I talked in an earlier episode about Le Guin's later discomfort with the way this story blends science fiction and fantasy elements. In her essay "A Citizen of Mondath," she described her early works like this as "fairy tales decked out in space suits." That's literally true here, as this story is an adaptation of a Norse myth using space travel. But at the same time, I think she's too hard on herself, and this story does some interesting things by aiming at that intersection of fantasy and sci-fi elements.

In the introductory passage, she asks "how can you tell fact from legend, truth from truth?" This is worth unpacking. On the surface, this story is based on a familiar science fiction trope -- the scientific explanation of myth or magic. Practically every other episode of Doctor Who, for example, is based on this trope, with aliens and timey-wimey science used to explain a mythological event or belief. Le Guin has taken a mythic story, specifically the story of Brísingamen or Freya's Necklace from the Eddas, and given it a scientific justification. Freya/Semley's inability to return to her family after recovering the necklace is the result of the time dilation she experiences traveling at near light speed to and from the museum where it was held. The theory of relativity explains that time slows down the faster you're moving, so people on a space ship going close to the speed of light might only experience the passage of a few days while years go by for people on the ground. This element of relativistic time dilation will come up repeatedly in the Hainish works. It's one of the series' favorite elements of what I called presumed technology. Le Guin doesn't explain how her characters travel close to the speed of light, but she's very interested in the kinds of situations that it can put people into, like Semley returning to find her husband long dead and her daughter grown up when she thought she was just gone for a brief time.

The original Brísingamen story must be recomposed from fragments scattered in the Poetic Edda, the Prose Edda, and the Saga of Olaf Tryggvason. The goddess Freya has a beautiful necklace called Brísingamen, meaning either the necklace of fire or the necklace of the Brisings, an ethnic or family name. She obtained it from four dwarves by spending a night with each of them. It is then stolen from her by Loki. In the Prose Edda, she enlists Heimdall to help her recover it, and he and Loki battle after transforming into seals. In the Saga of Olaf Tryggvason, she goes to Odin, who tells her it will be returned if she uses her magic to make two kings, Högni and Heðinn, battle. The kings' warriors come back to life as soon as they are slain until a Christian king, the titular Olaf Tryggvason, comes along and is able to kill them permanently.

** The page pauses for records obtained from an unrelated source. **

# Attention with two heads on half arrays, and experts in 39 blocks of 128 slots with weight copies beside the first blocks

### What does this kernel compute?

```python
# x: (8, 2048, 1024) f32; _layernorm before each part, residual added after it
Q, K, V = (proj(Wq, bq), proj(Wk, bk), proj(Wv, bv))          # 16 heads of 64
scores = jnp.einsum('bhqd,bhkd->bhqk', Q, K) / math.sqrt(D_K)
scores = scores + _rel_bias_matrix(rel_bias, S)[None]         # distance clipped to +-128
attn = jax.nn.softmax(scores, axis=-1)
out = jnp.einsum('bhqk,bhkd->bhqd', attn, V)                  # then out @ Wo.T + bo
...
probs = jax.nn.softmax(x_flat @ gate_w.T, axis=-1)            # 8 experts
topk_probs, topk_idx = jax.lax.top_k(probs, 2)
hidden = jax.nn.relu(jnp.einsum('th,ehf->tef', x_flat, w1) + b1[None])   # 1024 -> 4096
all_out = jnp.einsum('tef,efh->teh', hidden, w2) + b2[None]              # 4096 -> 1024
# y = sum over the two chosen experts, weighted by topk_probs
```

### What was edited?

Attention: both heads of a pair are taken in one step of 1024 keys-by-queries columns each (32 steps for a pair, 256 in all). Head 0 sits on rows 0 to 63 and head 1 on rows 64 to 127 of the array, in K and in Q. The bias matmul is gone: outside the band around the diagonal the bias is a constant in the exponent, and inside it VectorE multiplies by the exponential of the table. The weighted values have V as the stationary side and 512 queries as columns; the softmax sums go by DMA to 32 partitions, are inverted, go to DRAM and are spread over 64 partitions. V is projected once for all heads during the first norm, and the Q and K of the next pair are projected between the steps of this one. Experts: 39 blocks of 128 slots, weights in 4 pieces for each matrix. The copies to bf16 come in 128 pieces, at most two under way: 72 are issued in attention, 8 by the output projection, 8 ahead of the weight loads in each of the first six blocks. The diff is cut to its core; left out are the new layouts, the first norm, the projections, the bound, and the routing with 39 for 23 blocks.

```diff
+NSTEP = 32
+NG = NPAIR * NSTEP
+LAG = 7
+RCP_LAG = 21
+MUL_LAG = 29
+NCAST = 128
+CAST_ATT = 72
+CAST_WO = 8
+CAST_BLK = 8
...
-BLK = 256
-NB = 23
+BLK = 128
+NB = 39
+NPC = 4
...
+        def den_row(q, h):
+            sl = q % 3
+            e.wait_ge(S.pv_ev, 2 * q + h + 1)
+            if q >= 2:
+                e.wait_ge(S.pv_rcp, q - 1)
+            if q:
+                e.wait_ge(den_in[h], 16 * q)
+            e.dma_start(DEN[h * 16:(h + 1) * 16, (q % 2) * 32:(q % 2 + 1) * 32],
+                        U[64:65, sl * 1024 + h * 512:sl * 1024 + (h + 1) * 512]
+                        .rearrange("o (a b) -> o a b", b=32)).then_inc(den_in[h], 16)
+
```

The fragments leave lots of questions unanswered, but plenty of modern writers have produced harmonized, fleshed-out versions. One that Le Guin was familiar with was from Padraic Colum's children's book The Children of Odin from 1920. In Colum's telling, Freya wants to obtain a treasure from three giant women who have been banished from Asgard. Against the wishes of her husband Odur, she goes searching for the giants. She consults some elves who can't help her, then finds some dwarves who agree to guide her to the giants if she spends the night with them. One of the giants gives her a spectacular necklace. But on arriving home, she finds that Odur has abandoned her, and nobody can locate him. She spends years searching for him, during which her daughter Hnossa grows up. She continues wearing the necklace out of sadness and as a mark of her wrongdoing.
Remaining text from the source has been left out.